'''
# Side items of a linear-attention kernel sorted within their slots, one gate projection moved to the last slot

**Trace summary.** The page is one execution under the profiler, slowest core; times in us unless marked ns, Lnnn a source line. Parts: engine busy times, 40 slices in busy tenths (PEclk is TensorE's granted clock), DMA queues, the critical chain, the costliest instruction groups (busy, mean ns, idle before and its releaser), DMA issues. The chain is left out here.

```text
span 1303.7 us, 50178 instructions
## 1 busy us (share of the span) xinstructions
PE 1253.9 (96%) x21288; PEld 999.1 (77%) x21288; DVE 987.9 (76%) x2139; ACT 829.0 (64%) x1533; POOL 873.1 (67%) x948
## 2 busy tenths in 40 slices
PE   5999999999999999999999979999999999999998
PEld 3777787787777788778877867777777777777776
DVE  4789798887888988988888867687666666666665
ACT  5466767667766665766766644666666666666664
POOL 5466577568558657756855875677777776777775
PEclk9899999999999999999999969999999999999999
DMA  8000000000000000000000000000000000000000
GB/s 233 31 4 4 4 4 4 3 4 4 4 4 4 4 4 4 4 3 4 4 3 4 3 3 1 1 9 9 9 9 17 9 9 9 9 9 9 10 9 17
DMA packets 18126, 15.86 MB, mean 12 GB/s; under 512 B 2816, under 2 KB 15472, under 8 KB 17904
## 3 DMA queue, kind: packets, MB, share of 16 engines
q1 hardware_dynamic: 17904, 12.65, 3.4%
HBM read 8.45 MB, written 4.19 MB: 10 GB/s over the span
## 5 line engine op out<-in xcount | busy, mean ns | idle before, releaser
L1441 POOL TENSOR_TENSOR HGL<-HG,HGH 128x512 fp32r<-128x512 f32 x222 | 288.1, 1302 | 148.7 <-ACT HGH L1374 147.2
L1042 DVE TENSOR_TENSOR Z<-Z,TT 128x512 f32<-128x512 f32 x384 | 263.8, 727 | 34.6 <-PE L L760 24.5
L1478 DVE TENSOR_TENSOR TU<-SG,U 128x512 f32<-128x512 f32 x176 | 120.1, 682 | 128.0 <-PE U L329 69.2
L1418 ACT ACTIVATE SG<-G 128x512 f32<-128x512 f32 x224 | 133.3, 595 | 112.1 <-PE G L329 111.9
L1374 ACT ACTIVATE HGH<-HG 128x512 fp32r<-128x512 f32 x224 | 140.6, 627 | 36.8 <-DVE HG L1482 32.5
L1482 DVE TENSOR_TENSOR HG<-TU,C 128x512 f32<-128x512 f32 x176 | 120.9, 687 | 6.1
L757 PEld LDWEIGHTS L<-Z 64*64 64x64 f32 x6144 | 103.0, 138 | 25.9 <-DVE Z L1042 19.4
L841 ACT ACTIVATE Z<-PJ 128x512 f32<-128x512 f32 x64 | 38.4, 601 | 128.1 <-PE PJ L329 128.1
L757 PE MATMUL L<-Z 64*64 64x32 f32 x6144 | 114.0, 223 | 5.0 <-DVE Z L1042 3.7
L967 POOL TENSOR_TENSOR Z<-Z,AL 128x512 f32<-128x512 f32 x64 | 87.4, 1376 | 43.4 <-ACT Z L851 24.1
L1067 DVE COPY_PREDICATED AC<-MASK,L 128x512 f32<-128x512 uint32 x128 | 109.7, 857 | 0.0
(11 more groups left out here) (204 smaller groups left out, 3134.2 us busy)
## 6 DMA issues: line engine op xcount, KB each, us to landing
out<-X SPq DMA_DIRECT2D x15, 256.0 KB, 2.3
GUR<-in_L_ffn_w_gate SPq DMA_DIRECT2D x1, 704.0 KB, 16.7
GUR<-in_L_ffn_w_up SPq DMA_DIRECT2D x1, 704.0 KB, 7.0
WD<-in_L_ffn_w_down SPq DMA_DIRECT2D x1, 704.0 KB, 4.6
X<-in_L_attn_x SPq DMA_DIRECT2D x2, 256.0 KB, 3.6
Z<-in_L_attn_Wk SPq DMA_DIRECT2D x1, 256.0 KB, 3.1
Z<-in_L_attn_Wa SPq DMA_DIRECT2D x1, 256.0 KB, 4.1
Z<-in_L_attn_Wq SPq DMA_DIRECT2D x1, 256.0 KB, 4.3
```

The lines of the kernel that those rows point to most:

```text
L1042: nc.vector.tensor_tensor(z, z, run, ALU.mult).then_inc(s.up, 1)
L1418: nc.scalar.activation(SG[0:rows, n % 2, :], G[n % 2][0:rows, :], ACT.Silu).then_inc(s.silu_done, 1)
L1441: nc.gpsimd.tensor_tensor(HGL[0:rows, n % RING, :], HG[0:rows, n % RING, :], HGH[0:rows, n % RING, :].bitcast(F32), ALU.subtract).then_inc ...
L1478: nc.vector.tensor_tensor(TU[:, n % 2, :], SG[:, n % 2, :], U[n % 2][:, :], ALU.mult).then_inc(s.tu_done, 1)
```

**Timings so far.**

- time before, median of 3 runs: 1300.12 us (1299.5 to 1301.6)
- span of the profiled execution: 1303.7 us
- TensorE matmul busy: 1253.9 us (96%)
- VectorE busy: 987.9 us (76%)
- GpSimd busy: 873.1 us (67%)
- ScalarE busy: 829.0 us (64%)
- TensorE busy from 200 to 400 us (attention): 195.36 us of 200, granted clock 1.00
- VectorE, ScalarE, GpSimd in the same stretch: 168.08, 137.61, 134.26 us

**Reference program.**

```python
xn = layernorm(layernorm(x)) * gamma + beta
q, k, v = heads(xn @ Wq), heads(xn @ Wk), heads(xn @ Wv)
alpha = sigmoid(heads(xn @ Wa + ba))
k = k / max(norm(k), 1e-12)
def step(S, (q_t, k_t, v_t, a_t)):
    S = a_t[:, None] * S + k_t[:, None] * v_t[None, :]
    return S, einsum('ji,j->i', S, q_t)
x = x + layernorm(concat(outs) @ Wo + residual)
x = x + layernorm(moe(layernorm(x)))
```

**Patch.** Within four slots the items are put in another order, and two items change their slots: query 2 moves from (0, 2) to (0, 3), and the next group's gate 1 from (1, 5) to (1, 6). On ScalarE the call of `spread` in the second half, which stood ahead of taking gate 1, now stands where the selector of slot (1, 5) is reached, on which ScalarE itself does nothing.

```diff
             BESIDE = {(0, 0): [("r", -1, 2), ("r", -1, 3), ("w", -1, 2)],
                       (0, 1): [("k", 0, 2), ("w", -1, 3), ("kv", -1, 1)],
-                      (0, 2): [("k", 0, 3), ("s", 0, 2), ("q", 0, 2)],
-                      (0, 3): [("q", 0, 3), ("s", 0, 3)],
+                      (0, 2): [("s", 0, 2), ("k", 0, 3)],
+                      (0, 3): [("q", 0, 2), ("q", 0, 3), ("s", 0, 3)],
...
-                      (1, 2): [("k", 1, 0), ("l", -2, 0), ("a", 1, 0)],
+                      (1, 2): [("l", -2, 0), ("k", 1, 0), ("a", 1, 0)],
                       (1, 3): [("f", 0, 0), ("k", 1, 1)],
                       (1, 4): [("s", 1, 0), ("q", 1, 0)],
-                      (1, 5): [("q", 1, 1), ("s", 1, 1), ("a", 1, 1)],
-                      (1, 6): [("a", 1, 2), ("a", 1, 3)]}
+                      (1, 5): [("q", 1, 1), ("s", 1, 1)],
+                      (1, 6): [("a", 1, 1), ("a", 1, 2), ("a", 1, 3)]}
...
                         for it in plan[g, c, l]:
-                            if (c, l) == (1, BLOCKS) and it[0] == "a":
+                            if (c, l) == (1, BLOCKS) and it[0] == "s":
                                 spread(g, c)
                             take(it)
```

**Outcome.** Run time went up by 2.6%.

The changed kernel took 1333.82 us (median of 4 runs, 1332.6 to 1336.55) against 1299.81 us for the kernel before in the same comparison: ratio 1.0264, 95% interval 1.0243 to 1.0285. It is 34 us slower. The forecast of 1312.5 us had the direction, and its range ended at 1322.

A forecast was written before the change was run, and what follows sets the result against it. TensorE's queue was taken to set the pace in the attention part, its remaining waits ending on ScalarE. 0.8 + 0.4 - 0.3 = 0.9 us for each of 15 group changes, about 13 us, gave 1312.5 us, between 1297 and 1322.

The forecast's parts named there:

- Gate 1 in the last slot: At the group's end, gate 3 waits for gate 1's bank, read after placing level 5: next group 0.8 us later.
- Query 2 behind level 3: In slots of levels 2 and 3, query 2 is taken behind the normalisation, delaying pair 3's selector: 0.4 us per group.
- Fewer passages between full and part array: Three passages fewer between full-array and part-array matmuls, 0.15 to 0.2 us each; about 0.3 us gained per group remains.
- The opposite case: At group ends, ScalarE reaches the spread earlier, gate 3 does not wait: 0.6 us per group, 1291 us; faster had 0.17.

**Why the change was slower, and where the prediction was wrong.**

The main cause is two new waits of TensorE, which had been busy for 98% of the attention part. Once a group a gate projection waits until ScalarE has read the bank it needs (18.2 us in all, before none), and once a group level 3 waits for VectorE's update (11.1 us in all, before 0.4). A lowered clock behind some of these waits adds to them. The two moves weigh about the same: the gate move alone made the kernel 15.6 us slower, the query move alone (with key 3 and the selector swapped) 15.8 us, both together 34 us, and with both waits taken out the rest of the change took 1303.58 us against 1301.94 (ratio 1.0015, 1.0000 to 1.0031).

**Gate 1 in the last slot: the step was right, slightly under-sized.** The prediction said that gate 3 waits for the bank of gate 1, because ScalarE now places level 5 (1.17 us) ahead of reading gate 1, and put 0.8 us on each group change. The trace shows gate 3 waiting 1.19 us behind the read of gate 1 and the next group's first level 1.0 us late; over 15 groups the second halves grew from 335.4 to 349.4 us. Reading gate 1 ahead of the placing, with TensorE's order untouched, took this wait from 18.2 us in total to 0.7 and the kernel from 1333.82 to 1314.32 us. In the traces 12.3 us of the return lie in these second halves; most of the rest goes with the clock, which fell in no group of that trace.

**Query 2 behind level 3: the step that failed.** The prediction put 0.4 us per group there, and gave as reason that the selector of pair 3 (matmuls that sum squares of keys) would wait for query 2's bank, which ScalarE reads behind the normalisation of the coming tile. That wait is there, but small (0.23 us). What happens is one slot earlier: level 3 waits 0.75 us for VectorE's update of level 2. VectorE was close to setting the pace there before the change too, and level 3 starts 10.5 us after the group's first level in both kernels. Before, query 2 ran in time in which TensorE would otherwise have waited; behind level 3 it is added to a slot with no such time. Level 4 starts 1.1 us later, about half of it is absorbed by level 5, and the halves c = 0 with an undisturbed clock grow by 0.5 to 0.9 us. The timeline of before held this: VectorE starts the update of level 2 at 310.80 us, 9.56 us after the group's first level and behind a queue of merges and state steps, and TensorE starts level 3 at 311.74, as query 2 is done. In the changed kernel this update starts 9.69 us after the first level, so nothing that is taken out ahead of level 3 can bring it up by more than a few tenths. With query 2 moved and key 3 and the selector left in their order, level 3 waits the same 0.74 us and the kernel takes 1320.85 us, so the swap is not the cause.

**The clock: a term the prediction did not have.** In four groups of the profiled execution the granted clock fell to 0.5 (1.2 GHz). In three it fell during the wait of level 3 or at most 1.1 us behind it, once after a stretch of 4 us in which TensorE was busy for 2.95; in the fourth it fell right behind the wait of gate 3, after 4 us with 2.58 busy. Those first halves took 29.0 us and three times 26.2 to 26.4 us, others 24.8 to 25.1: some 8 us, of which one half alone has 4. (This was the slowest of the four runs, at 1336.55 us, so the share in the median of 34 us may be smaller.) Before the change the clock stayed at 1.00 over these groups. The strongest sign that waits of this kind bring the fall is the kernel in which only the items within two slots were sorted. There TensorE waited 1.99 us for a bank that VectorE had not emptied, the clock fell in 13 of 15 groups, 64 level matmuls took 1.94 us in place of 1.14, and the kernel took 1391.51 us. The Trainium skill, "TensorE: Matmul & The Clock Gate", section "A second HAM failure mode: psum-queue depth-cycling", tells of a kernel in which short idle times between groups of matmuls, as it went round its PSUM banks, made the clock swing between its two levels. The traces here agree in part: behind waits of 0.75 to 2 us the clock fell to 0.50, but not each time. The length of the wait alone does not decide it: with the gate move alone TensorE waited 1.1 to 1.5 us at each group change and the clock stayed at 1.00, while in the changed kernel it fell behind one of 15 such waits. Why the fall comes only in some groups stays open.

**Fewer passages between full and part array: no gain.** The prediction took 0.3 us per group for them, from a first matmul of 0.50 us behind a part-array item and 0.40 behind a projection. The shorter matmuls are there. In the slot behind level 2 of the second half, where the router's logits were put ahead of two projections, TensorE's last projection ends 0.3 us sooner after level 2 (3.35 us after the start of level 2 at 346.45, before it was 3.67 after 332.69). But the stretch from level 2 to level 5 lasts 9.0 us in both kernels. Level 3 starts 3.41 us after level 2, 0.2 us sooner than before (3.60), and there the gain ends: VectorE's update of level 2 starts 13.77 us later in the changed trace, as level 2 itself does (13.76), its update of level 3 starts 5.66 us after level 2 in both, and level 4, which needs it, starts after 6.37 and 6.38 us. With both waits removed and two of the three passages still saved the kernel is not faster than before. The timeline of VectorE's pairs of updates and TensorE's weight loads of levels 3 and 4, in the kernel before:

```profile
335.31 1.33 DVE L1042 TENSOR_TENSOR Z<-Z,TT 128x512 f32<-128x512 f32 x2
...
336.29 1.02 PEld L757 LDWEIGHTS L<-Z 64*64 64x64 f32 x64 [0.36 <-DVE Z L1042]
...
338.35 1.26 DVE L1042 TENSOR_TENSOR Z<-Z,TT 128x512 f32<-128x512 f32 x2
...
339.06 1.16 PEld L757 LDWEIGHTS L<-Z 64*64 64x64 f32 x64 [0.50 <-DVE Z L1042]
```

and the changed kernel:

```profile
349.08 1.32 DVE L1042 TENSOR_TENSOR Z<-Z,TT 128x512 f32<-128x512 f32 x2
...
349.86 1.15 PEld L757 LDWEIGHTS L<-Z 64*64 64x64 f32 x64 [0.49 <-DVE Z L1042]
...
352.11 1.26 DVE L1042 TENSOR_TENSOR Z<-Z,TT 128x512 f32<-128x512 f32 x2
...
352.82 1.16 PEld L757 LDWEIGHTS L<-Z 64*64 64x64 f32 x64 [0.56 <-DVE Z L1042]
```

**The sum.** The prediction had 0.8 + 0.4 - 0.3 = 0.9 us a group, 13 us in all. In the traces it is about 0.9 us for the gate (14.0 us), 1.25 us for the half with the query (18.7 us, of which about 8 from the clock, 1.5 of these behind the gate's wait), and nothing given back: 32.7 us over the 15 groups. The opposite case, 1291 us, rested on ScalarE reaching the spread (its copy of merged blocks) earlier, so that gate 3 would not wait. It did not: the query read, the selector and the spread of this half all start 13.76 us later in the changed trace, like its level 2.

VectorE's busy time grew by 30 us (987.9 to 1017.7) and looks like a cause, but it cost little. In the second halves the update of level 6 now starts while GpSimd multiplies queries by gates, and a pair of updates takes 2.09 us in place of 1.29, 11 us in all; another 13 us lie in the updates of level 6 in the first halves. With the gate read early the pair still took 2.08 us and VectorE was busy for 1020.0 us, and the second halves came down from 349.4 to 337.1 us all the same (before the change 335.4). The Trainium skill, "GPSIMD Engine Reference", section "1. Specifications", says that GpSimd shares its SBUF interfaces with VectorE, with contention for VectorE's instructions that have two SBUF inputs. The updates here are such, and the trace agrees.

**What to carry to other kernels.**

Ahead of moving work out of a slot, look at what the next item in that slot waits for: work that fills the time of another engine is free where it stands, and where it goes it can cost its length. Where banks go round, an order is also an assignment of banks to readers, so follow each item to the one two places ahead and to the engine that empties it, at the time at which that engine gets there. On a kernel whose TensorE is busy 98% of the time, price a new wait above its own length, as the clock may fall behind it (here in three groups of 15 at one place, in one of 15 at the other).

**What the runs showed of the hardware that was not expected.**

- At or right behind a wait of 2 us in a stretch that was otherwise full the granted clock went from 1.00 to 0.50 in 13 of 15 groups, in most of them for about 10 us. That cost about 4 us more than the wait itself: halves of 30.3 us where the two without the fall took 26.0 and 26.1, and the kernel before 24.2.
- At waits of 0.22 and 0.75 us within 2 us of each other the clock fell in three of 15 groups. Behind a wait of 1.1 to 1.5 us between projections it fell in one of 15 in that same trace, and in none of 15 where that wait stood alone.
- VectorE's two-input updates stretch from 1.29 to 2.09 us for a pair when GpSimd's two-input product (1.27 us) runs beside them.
'''
**YOUR INSTRUCTIONS:** From the listing above, the lines starting with the one that has "- The opposite" and running through the one that has "prediction was wrong.**" should be copied exactly, ends included.

**EXPECTED ANSWER:**
- The opposite case: At group ends, ScalarE reaches the spread earlier, gate 3 does not wait: 0.6 us per group, 1291 us; faster had 0.17.

**Why the change was slower, and where the prediction was wrong.**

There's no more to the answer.